Хенри сидел рядом с девочкой на приступке и раскрашивал в белый цвет игрушечный аэроплан. Модель стояла на большой жестяной банке из-под джема: около фута в длину, с двойными крыльями, но пока без пропеллера. Крылья были соединены спичками, положение и угол наклона которых Хенри скопировал с вырванного из газеты снимка аэроплана, который тоже лежал с ними рядом на крылечке.

– Люси, – позвал мистер Салливан.

Она не ответила. Хенри тоже ничего не сказал. Его кисть – слишком большая и совершенно неудобная, как показалось мистеру Салливану, для такого рода работы – продолжала покрывать шершавую поверхность дерева чем-то вроде обычного известкового раствора.

– Люси, я к тебе обращаюсь, – сказал он.

– Славный денек сегодня выдался, мистер Салливан, – сказал Хенри, когда и на эту реплику стряпчего ответа не последовало.

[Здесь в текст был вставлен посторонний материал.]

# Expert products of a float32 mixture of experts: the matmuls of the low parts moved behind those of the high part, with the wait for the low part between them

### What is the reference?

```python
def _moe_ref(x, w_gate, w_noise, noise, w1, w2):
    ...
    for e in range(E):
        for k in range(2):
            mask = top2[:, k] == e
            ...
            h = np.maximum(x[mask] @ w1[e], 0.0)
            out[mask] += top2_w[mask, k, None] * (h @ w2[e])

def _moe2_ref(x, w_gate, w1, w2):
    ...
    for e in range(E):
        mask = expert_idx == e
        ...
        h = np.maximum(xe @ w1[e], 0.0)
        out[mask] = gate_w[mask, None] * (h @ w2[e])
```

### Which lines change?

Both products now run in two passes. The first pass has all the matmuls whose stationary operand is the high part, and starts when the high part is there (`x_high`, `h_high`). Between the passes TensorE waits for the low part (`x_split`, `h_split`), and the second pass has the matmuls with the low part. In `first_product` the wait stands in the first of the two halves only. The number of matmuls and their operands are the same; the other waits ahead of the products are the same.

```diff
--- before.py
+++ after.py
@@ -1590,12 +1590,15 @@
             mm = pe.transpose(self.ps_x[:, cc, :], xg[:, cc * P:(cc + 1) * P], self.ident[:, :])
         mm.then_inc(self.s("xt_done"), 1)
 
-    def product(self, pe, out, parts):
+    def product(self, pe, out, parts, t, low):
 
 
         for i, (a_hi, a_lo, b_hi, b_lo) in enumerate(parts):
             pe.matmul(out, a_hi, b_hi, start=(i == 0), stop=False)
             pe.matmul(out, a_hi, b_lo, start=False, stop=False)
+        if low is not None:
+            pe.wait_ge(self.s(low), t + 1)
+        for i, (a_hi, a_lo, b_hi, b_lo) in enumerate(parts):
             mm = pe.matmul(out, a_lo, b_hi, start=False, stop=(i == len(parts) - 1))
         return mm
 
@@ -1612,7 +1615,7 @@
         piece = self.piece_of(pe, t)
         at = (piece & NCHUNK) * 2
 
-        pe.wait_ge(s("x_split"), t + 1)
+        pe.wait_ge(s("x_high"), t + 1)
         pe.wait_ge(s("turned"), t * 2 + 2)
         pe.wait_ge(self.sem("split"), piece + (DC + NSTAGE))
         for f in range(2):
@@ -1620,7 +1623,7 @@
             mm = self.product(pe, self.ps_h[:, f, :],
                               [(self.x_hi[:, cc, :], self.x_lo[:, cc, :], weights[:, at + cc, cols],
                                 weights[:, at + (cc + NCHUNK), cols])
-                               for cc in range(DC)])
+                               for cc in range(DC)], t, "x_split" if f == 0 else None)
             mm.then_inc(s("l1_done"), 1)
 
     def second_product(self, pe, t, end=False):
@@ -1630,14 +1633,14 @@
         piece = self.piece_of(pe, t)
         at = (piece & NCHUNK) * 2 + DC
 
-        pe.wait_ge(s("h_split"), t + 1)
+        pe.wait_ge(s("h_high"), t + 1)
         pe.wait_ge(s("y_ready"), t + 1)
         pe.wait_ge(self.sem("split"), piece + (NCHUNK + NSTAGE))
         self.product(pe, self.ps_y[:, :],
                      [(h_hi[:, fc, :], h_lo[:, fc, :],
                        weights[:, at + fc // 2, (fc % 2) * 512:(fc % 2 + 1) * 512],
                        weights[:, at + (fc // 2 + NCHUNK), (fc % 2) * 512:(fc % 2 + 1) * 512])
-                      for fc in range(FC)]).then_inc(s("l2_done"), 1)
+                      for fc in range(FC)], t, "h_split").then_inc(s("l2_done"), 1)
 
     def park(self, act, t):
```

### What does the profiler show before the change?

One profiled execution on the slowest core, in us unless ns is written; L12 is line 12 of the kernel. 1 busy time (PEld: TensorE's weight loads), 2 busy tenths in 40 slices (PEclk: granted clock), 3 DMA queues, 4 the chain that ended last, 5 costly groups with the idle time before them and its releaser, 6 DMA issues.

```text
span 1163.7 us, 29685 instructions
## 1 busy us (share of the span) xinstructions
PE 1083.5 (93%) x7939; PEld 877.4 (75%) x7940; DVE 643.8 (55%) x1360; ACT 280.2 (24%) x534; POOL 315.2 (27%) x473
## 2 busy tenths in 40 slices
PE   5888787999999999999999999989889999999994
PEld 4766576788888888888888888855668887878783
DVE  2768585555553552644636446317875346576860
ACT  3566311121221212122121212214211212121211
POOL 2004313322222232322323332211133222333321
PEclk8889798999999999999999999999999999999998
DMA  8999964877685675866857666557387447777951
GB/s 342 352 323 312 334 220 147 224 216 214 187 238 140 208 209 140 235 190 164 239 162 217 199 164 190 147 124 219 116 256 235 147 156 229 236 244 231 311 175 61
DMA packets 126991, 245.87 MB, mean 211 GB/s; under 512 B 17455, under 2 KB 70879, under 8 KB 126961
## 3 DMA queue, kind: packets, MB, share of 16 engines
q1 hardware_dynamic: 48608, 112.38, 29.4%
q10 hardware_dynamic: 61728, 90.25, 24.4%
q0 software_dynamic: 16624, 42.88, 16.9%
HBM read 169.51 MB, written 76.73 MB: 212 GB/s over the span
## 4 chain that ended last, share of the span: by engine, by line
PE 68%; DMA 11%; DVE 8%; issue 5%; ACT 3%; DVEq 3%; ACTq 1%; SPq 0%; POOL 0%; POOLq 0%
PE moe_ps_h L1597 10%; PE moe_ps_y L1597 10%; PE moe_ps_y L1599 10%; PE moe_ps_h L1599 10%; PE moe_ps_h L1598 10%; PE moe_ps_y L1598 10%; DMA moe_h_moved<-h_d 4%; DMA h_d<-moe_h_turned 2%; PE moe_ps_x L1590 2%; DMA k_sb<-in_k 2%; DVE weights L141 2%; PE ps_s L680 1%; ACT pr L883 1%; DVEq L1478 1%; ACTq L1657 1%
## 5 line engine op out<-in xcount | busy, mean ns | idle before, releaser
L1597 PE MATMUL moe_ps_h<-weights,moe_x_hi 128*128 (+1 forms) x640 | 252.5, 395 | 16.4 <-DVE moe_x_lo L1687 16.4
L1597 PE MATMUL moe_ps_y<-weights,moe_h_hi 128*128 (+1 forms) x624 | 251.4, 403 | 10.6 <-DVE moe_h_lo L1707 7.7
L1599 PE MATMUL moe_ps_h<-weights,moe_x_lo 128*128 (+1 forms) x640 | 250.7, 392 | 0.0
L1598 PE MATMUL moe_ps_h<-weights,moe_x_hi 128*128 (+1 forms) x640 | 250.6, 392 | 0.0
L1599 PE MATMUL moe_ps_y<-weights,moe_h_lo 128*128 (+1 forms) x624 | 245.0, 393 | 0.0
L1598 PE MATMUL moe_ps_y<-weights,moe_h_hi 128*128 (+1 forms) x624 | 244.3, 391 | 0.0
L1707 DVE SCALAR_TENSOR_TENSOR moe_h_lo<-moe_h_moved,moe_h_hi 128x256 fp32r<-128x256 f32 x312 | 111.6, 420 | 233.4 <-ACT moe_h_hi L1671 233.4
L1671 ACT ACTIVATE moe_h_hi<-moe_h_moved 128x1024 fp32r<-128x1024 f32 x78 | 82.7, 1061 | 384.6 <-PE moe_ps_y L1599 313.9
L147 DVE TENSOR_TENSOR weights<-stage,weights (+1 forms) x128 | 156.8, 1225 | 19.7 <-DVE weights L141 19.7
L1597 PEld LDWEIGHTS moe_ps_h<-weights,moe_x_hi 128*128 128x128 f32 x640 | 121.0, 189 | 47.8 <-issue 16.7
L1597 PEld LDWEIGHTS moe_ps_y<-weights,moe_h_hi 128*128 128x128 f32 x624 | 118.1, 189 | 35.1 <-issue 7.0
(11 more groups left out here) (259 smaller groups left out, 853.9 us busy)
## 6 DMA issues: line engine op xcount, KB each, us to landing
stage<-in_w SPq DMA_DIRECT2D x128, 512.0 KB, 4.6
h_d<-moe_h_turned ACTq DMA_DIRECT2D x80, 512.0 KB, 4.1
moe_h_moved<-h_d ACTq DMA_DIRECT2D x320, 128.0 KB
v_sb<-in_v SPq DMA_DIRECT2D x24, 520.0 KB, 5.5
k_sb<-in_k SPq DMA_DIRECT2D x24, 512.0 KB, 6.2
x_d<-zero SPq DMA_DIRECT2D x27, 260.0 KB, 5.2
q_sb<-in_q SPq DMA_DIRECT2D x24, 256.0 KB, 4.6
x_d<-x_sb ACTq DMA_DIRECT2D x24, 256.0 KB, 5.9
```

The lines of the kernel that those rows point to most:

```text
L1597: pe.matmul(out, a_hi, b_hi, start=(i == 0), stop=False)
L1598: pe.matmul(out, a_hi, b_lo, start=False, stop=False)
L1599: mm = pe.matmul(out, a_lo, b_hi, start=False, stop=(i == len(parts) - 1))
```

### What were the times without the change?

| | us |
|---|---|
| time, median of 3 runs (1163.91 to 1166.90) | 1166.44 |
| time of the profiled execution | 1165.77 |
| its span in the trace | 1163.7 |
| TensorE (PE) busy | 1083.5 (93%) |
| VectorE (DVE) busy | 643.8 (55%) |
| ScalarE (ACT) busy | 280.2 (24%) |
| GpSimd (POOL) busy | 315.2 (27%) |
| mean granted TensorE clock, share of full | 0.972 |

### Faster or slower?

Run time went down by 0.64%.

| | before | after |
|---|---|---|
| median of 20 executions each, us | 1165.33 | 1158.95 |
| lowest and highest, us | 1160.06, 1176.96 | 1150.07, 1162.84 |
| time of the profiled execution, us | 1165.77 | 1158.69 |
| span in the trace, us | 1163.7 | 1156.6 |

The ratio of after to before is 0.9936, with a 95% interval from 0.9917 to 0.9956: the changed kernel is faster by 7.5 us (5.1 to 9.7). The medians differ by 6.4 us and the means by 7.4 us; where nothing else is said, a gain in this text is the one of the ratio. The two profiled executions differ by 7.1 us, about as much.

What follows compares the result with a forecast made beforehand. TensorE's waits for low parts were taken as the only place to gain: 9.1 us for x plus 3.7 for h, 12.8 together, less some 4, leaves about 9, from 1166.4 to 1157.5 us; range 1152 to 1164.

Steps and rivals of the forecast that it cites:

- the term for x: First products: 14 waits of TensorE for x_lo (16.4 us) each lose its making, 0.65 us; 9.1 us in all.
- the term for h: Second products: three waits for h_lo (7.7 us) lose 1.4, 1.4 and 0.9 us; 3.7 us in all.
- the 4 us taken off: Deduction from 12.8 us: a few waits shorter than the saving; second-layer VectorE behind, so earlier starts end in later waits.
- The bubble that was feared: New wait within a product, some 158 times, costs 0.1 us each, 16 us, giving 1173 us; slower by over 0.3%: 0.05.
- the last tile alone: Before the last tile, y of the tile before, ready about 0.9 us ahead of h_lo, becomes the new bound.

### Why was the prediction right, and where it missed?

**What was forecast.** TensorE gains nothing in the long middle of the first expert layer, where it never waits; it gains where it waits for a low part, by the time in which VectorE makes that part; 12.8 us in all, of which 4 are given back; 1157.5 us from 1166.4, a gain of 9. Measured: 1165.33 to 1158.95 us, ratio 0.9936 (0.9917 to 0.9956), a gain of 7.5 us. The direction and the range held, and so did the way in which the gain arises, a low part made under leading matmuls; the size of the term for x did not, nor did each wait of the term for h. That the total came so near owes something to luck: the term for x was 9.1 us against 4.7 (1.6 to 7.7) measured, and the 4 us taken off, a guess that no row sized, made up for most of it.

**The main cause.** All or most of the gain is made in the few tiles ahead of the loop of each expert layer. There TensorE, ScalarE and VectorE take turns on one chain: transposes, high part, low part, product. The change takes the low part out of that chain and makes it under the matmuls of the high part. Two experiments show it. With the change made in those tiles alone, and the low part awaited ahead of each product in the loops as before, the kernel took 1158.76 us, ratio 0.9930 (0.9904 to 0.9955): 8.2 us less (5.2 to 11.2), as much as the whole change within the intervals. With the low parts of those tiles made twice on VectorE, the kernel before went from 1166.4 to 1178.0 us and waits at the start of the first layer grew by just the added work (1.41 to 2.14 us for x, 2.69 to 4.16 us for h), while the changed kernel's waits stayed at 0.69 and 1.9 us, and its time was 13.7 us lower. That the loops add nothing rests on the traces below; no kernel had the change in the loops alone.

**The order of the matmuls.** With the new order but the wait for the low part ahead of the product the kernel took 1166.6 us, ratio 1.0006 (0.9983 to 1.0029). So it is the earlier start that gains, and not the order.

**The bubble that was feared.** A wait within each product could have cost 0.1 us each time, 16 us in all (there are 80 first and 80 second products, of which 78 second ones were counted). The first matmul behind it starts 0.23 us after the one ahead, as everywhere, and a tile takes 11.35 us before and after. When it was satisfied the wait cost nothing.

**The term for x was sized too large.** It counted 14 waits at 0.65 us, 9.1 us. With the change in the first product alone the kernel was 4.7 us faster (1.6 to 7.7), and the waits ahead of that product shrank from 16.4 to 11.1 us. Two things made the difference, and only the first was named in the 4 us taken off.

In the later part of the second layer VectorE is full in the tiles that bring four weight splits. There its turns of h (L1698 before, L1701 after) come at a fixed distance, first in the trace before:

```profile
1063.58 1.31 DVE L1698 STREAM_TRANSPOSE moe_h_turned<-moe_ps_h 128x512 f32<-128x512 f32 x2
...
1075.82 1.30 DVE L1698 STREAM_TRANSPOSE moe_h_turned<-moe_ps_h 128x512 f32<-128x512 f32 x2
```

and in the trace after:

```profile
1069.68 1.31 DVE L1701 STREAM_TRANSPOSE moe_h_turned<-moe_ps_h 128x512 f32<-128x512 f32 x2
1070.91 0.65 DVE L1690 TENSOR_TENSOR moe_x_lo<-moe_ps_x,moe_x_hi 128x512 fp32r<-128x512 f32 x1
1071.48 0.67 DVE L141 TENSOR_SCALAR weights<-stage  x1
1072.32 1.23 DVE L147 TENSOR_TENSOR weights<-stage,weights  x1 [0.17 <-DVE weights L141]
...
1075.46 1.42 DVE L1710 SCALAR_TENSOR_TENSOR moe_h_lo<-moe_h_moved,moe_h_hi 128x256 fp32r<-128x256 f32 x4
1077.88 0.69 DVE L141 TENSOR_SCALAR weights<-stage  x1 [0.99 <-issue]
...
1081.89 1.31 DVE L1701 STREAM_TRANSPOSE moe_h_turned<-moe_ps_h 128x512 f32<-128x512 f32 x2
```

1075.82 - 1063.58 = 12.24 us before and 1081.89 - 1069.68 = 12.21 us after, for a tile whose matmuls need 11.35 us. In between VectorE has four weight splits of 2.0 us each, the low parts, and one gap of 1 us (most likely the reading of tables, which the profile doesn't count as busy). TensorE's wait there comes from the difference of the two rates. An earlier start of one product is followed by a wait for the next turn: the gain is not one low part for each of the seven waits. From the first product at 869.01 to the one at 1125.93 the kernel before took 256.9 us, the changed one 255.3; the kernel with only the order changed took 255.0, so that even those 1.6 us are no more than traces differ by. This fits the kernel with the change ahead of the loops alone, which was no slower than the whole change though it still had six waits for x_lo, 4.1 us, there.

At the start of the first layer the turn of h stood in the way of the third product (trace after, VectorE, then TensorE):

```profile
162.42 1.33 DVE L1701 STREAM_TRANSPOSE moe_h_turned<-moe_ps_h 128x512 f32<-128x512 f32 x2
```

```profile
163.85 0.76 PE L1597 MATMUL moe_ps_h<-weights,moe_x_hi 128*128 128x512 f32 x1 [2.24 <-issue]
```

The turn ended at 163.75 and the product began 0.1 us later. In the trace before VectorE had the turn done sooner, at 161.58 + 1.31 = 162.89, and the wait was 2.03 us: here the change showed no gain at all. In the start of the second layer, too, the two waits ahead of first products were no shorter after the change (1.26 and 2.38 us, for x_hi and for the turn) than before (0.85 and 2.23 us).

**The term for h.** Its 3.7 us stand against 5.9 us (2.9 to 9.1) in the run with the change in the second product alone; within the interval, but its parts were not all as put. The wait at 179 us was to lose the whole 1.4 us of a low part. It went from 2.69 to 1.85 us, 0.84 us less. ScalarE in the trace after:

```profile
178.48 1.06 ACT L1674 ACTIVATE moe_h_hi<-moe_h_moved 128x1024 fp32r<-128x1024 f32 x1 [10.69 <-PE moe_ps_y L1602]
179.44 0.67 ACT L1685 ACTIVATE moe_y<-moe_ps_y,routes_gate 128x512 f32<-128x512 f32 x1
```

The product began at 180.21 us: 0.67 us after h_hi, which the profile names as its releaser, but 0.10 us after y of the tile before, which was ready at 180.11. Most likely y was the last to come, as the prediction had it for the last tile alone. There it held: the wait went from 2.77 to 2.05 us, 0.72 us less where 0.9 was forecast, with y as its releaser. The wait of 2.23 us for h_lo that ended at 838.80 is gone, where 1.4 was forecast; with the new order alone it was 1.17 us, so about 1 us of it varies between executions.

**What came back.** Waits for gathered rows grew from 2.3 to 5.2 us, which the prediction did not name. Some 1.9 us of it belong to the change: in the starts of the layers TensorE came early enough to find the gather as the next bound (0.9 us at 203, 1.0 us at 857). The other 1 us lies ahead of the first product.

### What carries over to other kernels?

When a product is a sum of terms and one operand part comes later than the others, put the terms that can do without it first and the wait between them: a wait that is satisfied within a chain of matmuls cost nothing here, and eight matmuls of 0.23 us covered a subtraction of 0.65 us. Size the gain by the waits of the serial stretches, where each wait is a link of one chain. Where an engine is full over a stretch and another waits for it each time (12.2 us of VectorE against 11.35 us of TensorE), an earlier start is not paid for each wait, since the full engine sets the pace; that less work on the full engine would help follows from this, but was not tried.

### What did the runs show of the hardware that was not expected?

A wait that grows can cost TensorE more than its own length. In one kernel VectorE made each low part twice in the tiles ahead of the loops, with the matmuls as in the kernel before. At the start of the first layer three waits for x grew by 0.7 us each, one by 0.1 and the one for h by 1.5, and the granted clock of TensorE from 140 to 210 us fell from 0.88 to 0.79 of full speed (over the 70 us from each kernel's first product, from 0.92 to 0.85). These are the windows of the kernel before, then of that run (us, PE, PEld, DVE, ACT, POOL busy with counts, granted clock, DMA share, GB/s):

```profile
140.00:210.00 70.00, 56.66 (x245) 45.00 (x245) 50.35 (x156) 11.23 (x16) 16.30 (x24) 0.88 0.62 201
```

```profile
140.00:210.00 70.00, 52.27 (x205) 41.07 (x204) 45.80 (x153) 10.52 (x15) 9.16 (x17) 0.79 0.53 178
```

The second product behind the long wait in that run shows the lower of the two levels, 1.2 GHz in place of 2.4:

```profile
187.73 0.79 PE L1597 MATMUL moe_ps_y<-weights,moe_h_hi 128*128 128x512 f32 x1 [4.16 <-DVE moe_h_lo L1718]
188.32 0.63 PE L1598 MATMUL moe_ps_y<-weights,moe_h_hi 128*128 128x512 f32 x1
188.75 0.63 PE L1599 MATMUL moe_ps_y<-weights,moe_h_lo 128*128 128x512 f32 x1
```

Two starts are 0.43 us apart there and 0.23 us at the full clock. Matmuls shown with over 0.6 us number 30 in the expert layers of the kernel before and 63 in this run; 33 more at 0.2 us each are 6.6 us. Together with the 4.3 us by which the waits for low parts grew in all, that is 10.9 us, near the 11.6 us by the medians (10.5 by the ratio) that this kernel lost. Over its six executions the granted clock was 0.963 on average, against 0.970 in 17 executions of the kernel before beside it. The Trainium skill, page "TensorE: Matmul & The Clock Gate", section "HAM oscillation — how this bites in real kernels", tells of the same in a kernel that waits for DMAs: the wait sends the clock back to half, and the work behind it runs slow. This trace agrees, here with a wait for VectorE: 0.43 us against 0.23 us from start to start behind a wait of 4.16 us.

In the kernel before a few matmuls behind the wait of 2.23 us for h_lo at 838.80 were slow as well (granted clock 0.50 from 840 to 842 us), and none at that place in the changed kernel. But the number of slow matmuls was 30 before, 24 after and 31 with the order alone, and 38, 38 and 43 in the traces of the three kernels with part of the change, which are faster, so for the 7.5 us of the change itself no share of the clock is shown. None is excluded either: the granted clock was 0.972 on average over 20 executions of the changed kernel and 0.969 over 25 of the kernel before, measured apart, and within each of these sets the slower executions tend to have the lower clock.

– Ваша правда, Хенри. Ваша правда. А теперь, Люси, я хотел бы задать тебе пару вопросов.

Не приходилось ли ей слышать, чтобы родители планировали какие-то поездки? Не упоминались ли при ней города, которые им бы хотелось посетить? Не шла ли речь о какой-то конкретной стране?

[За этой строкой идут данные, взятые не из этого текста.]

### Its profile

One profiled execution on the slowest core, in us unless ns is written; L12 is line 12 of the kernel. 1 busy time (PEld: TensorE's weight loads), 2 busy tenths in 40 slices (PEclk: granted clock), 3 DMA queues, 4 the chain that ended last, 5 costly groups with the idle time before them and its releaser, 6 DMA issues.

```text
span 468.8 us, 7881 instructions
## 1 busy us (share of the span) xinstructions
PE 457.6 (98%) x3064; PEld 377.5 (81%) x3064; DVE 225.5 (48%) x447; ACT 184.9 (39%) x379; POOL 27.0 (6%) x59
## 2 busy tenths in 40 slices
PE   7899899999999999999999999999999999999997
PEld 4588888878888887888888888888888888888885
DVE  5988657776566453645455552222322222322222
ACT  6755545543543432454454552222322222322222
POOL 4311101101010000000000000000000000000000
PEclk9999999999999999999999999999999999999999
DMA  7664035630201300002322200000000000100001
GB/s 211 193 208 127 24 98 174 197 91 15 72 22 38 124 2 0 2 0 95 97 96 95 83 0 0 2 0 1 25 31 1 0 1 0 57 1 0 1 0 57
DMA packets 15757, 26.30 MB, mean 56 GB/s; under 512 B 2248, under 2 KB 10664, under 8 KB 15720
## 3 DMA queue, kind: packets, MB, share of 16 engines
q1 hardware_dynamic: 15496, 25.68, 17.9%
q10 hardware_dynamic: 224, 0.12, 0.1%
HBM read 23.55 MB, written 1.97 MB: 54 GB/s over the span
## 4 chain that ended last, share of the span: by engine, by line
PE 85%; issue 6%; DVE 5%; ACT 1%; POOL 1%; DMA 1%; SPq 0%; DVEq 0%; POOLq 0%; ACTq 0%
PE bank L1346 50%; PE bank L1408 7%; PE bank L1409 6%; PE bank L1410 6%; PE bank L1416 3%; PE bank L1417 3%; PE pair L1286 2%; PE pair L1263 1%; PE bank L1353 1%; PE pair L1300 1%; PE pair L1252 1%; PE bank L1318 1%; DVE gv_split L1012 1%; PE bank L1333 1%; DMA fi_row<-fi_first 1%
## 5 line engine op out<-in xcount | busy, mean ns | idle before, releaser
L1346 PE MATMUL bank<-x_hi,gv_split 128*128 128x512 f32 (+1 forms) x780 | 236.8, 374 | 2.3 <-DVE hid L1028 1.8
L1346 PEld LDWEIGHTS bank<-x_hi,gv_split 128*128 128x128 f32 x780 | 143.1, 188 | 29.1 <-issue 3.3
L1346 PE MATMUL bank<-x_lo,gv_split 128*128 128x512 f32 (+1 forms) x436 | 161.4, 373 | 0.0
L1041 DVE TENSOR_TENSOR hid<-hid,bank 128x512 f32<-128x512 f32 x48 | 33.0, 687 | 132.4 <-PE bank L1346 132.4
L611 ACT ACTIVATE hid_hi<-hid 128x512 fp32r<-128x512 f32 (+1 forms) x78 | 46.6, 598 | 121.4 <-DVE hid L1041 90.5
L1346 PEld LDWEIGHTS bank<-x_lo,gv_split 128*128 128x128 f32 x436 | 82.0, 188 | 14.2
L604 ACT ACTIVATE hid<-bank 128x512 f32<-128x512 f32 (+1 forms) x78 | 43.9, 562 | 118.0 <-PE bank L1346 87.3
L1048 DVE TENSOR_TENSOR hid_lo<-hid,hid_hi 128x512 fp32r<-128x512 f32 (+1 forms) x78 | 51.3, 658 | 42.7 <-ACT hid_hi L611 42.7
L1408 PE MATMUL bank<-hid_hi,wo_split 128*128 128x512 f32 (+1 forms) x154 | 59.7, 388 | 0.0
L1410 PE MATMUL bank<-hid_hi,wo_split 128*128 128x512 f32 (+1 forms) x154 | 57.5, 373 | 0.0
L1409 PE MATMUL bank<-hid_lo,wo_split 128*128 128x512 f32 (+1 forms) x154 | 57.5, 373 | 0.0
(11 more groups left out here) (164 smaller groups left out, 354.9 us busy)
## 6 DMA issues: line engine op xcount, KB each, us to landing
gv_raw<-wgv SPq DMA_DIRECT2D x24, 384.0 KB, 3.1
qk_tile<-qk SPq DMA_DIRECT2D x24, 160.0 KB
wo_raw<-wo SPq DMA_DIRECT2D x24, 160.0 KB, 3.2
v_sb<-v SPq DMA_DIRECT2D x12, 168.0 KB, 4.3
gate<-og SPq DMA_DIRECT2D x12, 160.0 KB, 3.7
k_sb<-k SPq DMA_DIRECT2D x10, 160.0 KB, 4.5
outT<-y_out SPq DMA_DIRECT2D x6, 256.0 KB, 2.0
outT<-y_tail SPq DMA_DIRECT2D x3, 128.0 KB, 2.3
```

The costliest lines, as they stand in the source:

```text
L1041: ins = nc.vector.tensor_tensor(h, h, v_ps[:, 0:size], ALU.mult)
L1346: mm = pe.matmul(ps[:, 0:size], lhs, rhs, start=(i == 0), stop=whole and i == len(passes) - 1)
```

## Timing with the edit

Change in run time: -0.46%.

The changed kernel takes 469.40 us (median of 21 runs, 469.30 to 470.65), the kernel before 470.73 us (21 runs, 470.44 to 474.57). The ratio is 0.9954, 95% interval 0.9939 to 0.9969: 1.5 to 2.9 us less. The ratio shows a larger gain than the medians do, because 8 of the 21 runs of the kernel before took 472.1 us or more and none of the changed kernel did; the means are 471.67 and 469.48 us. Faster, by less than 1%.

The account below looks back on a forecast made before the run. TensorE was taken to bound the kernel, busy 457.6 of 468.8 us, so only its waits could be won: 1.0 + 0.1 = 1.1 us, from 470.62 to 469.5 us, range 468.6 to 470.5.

Девочка молча качала головой, чуть активней после каждого очередного вопроса, и светлые волосы падали ей на лицо. Мистер Салливан пригляделся попристальней, и ему показалось, что лицом она – вылитая мать, те же глаза, тот же нос и жесткая линия губ. Настанет день, и в этом доме объявится еще одна красавица; и он задал себе вопрос, а будет ли это достаточной компенсацией за то, как пройдет все отпущенное ей до той поры время.

– Если ты что-нибудь вспомнишь, Люси, расскажешь об этом Хенри и Бриджит, ладно? Я могу на тебя положиться?

В голосе у него задребезжала умоляющая нотка, и он знал, что эта мольба не имеет отношения к тому, о чем он просит, что ему всего лишь хочется, чтобы она улыбнулась так, как улыбалась когда-то давно. «Ах, Люси, Люси», – шептал он по дороге обратно в гостиную.

Ему накрыли чай по-прежнему – при свете ламп. Он выпил две чашки и намазал себе медом ячменную лепешку. Мысли его одолевали невеселые. Теперь, когда он оказался в этом доме, несчастье, которое привело его сюда, казалось ему еще более невероятным и нелепым, чем в тот день, когда он узнал о том, что девочка жива. По какой такой случайности Эверард Голт не прошел мимо клочка материи, едва заметного на каменистом пляже? Какой порочный круг заставил всех обитателей дома напрочь забыть о добросердечной горничной, у которой отчаявшийся ребенок мог попытаться найти пристанище?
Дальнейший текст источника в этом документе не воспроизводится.